Blog by Sumana Harihareswara, Changeset founder

15 Nov 2013, 14:44 p.m.

Code4Lib, Open Data, Open Access, and Fighting Systemic Bias

Hi, reader. I wrote this in 2013 and it's now more than five years old. So it may be very out of date; the world, and I, have changed a lot since I wrote it! I'm keeping this up for historical archive purposes, but the me of today may 100% disagree with what I said then. I rarely edit posts after publishing them, but if I do, I usually leave a note in italics to mark the edit and the reason. If this post is particularly offensive or breaches someone's privacy, please contact me.

"Missing from Wikipedia" (code) makes me happy. I presented about it yesterday at Hacker School, asked a fellow HSer to discuss his critique of my code, and - live! on stage! - merged his pull request. Yay for code review and collaboration! (I also showed off a much sillier toy I made, which grabs some sentence from an English Wikipedia page if you give it a topic. Sample for "Chairs": "Some are decorative.")

I am grateful and proud that I can, with "Missing from Wikipedia," make a small contribution to the ecology of openly licensed code and content that I draw from. I could make "Missing from Wikipedia" because:

  1. the data for all Wikimedia projects is available under an open content license
  2. and queryable via an open-to-all API
  3. that lets you get information about 50 pages at a time (and with not-too-terrible rate limiting)
  4. that I could access using a good open source library with great docs
  5. available for an excellent and well-documented open source programming language
  6. that already Just Works with my source control system, text editor, operating system, and laptop
And so on. I fork from the repos of giants.

But we can only use a tool like "Missing from Wikipedia" if we have data to feed into it: a list of names. This is another way open data and open access to research is important. If we can get digital copies of things like the tables of contents of other encyclopedias and dictionaries, that makes it easier for us to systematically check for missing coverage on Wikipedia. But if those lists and tables are behind paywalls, then we can't see them.

And we need access to research papers, to help us figure out what tools to write. Let's say you'd like to fight systemic bias on Wikipedia and you want to write the most effective tool you can.

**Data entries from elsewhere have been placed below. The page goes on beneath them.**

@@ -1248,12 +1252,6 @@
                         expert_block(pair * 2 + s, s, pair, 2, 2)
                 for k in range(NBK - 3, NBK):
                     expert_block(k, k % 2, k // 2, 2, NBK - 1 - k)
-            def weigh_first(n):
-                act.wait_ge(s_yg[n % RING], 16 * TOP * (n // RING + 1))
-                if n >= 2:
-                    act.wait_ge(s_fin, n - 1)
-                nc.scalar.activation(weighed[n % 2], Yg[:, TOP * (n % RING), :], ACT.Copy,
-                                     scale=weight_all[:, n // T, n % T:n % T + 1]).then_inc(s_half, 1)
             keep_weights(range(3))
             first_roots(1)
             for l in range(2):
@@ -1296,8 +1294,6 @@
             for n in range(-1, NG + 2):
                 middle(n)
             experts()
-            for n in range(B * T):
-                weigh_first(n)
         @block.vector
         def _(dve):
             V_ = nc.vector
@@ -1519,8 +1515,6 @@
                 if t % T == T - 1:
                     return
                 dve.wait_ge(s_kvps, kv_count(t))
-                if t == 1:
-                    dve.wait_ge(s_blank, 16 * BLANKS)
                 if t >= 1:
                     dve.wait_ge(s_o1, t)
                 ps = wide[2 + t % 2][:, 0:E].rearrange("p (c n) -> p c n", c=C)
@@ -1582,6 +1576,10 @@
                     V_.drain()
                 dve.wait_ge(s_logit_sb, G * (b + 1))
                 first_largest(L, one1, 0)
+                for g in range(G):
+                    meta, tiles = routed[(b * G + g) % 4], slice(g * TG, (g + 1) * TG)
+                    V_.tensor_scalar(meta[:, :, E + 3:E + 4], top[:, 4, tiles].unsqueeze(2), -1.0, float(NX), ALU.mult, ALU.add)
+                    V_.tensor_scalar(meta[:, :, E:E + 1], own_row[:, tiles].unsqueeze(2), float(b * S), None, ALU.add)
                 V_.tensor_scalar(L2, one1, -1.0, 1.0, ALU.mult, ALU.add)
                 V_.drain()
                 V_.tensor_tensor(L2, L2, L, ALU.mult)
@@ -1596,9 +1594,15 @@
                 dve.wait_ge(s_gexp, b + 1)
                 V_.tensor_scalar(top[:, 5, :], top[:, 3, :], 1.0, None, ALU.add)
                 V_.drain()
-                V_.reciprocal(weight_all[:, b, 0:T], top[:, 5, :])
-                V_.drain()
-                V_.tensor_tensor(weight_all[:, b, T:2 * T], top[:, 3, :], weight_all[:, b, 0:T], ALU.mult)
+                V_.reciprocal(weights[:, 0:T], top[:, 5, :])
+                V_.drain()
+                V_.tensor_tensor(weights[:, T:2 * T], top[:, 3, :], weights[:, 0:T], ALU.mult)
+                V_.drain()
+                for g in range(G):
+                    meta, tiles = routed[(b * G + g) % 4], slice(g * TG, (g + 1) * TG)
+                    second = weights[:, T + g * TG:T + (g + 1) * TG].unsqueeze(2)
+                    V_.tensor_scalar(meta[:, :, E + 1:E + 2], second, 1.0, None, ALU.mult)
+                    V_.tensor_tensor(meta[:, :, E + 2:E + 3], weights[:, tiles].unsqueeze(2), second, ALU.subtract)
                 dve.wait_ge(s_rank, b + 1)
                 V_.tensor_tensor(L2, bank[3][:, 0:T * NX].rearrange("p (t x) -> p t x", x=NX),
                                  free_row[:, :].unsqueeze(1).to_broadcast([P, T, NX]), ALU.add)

What proportion of these citations on the effect of sexist language can you read & assess yourself? What proportion of the research that would help you do your job better is behind a paywall, and therefore not just hard to find, but essentially undiscoverable? Papers you can't link to are like missing Wikipedia articles -- out of sight, out of mind, out of the group discourse.

Code4Lib logo At this point I wave my hands excitedly and go off in some direction expounding on the intersection of open stuff (especially Wikimedia), social justice, comedy, and transformation. I presume I will cover similar topics in March 2014 when I keynote the Code4Lib conference, speaking to people who make things for/with cultural institutions. (Such an honor to be asked to keynote Code4Lib! And with Val Aurora of The Ada Initiative giving the other keynote!)

I've benefited so much from the ecology of open stuff. I aim to reciprocate, and to help make it even better.